Applying the principles: separate decisions from execution
Every request handler does two things: decides what should happen, then executes IO to make it happen. These should be separate functions.
A decision is a pure function. It takes data in, returns a description of what
to do. It doesn't call the network, doesn't touch the database, doesn't log.
It can be tested with assert_eq! and nothing else.
Execution is the messy part — HTTP calls, SQLite writes, error recovery. It reads the decision and carries it out. It's tested with integration tests.
Where this applies today
Already pure
hasher.rs — the entire module is pure. volumes_for_key is a
deterministic function of its inputs. No IO, no state mutation. This is the
gold standard for the project.
rebalance.rs::plan_rebalance — takes a slice of records and returns a
list of moves. Pure decision logic, tested with unit tests.

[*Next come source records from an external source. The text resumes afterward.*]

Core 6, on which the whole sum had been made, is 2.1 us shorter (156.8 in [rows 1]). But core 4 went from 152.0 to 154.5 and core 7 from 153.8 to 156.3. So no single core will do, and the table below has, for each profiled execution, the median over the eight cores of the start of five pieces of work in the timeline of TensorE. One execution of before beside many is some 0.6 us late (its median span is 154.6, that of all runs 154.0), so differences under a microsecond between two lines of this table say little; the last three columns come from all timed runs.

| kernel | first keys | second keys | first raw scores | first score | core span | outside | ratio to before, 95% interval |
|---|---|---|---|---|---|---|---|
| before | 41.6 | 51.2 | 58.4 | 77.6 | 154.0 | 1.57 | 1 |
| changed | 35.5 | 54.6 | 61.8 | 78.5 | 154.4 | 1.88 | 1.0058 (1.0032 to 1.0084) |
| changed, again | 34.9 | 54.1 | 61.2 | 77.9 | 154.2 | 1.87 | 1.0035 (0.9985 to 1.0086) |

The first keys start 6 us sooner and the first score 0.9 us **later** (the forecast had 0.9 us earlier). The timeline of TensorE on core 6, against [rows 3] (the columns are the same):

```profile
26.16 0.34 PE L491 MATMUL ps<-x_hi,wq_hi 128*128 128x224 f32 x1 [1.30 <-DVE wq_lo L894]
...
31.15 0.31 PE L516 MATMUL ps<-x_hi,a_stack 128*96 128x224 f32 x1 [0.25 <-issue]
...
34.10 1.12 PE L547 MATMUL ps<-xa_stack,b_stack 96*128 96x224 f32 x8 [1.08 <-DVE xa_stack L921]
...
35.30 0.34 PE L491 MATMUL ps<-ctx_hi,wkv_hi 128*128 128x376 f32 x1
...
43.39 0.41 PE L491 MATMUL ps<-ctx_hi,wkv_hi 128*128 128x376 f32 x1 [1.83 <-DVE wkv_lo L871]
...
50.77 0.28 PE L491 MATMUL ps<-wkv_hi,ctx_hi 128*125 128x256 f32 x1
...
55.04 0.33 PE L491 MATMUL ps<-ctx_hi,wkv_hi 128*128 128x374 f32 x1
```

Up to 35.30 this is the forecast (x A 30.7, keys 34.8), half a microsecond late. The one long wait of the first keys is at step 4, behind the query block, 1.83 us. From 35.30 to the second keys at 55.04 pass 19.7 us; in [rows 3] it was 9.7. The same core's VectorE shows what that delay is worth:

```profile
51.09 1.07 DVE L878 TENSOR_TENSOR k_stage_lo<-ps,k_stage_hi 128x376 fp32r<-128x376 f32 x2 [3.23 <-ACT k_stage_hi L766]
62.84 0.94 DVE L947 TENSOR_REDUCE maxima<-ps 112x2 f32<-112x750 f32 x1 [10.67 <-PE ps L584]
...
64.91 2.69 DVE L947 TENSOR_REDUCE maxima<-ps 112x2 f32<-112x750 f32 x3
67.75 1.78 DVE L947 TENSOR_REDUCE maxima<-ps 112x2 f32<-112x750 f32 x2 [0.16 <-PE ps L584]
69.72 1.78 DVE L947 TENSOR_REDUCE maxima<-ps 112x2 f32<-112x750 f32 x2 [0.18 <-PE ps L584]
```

db.rs encode/parse — parse_volumes and encode_volumes are pure
transformations between JSON strings and Vec<String>.
Mixed (decision + execution interleaved)
server.rs::put_key — this handler does three things in one function:
- Decide which volumes to write to (pure —
volumes_for_key) - Execute fan-out PUTs to nginx (IO)
- Decide whether to rollback based on results (pure — check which succeeded)

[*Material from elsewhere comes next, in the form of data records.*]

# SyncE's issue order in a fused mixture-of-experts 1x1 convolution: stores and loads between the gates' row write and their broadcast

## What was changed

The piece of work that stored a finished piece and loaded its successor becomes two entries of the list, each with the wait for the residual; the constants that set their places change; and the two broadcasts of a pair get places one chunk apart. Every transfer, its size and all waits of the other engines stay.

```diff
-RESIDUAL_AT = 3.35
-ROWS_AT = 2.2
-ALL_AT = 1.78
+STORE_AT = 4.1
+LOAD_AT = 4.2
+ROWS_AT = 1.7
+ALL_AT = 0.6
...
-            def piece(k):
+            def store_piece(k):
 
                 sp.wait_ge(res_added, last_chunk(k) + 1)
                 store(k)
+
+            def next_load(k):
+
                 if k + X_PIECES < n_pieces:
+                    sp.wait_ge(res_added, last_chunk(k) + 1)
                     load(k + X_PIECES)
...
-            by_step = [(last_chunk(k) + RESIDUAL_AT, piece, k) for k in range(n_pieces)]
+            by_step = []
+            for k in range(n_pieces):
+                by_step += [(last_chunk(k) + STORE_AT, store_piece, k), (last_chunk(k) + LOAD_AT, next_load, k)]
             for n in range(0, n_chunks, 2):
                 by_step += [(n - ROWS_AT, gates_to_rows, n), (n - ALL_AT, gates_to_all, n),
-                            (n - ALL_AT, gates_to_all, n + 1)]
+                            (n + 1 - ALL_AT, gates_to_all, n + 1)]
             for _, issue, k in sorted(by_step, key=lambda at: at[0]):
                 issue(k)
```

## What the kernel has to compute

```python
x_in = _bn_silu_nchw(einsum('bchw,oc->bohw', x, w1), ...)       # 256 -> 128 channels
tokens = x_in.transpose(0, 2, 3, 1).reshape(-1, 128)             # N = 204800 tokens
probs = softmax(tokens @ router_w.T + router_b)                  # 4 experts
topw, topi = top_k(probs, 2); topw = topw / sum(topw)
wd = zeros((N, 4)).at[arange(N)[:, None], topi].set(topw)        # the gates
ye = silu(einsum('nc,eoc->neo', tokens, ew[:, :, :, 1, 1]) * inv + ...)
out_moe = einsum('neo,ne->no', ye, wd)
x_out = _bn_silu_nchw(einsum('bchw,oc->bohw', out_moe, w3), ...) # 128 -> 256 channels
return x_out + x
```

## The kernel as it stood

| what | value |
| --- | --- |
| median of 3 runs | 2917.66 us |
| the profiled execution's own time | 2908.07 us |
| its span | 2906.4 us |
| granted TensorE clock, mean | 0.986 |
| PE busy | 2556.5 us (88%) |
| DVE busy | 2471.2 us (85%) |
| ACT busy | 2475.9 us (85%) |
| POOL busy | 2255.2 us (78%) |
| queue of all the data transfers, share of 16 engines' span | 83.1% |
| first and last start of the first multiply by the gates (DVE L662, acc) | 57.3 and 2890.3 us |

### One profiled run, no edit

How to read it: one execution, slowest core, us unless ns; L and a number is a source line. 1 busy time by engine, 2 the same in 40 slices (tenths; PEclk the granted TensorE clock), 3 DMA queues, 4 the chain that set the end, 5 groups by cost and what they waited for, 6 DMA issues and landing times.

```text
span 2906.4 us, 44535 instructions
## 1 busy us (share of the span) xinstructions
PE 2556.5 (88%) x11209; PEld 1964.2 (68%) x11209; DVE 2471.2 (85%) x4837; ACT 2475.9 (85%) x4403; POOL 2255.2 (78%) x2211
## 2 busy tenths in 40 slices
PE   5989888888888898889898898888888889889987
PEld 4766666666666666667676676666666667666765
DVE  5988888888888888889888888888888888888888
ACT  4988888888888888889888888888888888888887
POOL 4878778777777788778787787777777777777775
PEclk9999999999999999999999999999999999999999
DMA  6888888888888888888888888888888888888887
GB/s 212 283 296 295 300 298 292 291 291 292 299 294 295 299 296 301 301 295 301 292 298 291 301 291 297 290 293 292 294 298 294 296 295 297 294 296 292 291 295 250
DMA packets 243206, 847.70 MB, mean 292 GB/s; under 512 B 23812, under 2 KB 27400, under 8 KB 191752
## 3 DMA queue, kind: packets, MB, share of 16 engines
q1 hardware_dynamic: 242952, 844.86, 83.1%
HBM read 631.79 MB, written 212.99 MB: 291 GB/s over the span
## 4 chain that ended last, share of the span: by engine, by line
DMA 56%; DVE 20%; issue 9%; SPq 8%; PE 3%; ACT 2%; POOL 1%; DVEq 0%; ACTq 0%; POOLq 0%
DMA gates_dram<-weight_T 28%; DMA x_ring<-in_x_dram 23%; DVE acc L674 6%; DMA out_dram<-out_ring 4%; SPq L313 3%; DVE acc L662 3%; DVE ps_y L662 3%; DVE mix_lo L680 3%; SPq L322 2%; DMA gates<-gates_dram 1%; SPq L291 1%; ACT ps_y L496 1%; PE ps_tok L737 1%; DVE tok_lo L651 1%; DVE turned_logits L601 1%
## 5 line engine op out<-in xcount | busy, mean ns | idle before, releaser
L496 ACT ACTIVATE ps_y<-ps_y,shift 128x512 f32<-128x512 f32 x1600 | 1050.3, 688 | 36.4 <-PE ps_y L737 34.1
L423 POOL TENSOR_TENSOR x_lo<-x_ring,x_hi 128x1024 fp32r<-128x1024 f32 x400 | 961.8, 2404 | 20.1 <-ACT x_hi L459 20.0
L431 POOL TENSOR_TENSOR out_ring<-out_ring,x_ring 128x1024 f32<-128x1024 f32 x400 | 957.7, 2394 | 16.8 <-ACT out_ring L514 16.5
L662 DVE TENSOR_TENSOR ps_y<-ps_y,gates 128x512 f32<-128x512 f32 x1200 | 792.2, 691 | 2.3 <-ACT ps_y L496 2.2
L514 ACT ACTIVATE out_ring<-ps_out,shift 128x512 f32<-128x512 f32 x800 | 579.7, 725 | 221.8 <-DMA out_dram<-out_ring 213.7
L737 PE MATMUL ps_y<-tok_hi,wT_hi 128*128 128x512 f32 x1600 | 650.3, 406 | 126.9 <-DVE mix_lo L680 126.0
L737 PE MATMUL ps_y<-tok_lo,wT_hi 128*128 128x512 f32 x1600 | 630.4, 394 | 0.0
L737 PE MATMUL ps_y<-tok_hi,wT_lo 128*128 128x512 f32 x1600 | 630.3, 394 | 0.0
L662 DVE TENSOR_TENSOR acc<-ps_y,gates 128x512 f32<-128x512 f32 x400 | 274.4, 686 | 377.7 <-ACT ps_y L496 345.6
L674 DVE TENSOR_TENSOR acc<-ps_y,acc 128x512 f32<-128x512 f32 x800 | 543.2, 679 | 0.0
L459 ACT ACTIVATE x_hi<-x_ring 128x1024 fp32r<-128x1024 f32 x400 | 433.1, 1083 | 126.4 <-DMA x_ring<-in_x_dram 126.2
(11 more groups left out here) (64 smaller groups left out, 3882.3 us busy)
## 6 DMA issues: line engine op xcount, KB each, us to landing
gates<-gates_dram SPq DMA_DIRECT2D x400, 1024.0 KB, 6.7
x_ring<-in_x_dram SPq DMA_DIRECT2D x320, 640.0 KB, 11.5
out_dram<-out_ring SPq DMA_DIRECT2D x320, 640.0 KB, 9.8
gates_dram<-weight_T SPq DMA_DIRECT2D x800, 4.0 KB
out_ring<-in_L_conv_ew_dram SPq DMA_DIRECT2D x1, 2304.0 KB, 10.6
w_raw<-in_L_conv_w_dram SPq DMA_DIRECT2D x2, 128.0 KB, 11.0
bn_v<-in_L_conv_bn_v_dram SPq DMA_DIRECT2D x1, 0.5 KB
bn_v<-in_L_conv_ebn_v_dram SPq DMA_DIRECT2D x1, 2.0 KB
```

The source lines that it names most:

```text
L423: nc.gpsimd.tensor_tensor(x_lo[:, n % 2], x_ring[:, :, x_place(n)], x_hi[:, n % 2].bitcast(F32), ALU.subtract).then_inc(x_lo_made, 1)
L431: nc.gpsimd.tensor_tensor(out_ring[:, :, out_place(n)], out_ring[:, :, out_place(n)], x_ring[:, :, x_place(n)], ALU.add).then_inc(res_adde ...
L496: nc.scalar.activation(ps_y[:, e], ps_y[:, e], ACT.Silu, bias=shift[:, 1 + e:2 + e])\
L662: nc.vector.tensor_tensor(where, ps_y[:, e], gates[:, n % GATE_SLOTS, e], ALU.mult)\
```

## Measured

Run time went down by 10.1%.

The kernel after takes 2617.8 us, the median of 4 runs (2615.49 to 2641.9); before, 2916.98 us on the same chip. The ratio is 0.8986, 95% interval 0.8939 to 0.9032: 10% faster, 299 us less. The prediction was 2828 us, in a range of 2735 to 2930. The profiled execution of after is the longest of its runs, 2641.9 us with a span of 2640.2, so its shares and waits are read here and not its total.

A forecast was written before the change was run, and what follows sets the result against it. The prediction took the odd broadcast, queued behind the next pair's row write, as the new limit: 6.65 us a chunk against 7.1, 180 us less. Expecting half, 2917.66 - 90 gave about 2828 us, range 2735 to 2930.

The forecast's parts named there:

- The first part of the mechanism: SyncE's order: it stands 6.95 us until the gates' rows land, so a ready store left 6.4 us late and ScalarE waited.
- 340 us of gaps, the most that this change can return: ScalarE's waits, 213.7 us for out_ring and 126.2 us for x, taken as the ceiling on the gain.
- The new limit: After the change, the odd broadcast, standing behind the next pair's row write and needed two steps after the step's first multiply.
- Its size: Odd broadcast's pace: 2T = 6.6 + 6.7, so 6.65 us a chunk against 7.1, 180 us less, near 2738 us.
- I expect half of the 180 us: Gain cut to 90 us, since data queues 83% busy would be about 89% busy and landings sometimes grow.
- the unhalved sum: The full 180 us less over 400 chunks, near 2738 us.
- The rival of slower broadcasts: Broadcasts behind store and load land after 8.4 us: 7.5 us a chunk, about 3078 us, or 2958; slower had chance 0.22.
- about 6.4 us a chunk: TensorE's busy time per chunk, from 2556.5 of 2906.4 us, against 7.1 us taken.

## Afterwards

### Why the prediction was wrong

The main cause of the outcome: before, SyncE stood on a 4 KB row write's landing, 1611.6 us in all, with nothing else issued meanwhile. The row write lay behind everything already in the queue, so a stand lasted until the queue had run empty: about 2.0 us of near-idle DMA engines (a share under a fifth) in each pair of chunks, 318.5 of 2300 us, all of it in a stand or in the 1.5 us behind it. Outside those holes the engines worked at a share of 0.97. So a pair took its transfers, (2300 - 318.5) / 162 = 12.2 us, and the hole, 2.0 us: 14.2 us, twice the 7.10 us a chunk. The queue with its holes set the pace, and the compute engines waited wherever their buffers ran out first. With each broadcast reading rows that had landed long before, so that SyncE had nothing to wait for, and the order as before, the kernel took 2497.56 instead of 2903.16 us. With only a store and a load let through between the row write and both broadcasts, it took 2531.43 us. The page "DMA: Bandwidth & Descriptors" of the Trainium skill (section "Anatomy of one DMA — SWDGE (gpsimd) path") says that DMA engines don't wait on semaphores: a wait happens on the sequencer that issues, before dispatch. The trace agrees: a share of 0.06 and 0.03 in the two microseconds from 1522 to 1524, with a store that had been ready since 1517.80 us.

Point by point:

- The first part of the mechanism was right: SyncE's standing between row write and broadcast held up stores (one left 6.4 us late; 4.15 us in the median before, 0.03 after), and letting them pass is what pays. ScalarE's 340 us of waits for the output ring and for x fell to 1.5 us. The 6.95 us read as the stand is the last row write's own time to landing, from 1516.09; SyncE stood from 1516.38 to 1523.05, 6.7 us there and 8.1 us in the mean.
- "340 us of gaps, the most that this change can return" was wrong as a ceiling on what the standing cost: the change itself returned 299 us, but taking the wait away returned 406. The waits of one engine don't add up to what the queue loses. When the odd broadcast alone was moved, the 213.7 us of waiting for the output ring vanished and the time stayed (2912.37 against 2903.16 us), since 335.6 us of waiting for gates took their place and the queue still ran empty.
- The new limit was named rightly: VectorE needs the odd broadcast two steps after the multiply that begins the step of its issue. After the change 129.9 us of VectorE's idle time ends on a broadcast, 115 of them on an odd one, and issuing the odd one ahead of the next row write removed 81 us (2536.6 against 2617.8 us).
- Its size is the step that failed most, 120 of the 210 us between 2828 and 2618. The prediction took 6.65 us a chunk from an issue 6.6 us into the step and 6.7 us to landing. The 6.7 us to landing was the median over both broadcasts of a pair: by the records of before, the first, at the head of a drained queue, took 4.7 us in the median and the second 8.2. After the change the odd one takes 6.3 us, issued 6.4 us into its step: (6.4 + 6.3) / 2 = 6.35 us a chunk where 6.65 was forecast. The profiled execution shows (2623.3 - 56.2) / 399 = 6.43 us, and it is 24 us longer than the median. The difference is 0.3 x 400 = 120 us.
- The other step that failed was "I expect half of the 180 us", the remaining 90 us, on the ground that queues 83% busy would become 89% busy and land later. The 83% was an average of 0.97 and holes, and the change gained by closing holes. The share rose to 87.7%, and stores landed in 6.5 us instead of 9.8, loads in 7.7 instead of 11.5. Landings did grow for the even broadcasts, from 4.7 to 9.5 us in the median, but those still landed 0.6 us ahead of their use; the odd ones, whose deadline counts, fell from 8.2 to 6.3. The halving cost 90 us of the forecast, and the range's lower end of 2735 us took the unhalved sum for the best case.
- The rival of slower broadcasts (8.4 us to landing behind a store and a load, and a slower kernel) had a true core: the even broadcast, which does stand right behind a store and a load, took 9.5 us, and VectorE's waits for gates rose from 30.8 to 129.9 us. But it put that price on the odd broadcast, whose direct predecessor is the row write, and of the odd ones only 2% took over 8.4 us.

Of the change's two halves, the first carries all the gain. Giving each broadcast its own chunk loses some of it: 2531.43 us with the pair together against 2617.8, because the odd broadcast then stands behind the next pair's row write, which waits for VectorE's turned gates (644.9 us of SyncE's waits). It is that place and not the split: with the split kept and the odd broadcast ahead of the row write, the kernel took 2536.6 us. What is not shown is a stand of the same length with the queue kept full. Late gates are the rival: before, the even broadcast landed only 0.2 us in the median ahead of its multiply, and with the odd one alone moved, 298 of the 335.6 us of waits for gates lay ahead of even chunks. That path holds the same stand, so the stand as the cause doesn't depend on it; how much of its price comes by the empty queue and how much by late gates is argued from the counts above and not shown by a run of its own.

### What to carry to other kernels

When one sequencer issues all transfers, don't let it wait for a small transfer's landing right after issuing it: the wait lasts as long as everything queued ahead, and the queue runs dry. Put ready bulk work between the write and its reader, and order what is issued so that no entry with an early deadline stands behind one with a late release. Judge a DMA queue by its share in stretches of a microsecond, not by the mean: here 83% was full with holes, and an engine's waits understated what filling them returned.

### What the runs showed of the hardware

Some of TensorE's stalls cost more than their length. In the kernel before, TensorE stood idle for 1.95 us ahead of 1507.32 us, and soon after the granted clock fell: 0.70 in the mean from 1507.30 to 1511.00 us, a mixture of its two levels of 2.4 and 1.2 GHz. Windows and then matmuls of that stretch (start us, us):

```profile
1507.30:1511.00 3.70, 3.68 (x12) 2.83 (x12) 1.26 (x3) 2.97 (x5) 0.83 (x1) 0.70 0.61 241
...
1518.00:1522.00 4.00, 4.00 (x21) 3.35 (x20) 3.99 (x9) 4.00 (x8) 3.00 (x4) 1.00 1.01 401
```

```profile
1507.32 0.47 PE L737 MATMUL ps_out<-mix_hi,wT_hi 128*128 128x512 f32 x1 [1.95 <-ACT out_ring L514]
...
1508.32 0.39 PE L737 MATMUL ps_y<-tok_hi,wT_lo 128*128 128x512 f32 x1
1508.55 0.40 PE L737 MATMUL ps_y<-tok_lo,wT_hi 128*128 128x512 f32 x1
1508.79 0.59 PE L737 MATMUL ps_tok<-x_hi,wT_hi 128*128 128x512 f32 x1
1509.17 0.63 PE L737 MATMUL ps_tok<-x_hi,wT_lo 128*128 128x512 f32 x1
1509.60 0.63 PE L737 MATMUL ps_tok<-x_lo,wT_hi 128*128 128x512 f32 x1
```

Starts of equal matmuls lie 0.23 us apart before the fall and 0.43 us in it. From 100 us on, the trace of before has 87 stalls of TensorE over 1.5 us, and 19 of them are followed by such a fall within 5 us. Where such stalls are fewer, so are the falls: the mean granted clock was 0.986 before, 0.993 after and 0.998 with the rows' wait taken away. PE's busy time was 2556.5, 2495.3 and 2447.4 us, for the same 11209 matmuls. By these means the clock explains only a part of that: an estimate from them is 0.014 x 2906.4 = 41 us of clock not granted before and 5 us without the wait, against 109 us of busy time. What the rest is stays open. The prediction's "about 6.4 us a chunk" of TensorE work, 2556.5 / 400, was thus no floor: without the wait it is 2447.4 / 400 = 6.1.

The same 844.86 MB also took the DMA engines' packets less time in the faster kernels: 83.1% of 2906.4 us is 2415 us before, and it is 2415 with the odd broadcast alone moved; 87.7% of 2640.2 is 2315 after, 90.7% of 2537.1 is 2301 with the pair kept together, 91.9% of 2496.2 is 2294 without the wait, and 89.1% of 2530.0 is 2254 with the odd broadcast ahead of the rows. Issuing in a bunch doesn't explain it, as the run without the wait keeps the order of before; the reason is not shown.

- Execute rollback DELETEs and/or index write (IO)
Steps 1 and 3 could be extracted as pure functions if they grow more complex.
Intentionally impure
rebuild.rs — walks nginx autoindex and bulk-inserts into SQLite. The IO
is the whole point; there's no decision logic worth extracting.
db.rs — wraps SQLite behind Arc<Mutex<Connection>> with
spawn_blocking to avoid blocking the tokio runtime. The mutex serializes all
access; SQLITE_OPEN_NO_MUTEX disables SQLite's internal locking since the
application mutex handles it.
Guidelines
-
If a function takes only data and returns only data, it's pure. Keep it that way. Don't sneak in logging, metrics, or "just one network call."
-
If a handler has an
iformatchthat decides between outcomes, that decision can probably be a pure function. Extract it. Name it. Test it. -
IO boundaries should be thin. Format URL, make request, check status, return bytes. No business logic.
-
Don't over-abstract. A three-line pure function inline in a handler is fine. Extract it when it gets complex enough to need its own tests, or when the same decision appears in multiple places (e.g., rebuild and rebalance both use
volumes_for_key). -
Errors are data.
AppErroris a value, not an exception. Functions returnResult, handlers pattern-match on it. TheIntoResponseimpl is the only place where errors become HTTP responses — one place, one mapping.
Anti-patterns to avoid
-
God handler — a 100-line async fn that reads the DB, calls volumes, makes decisions, handles errors, and formats the response. Break it up.
-
Hidden state reads — if a function needs data, pass it in. Don't reach into a global or lock a mutex inside a "pure" function.
-
Testing IO to test logic — if you need a Docker container running to test whether volume selection works correctly, the logic isn't separated from the IO.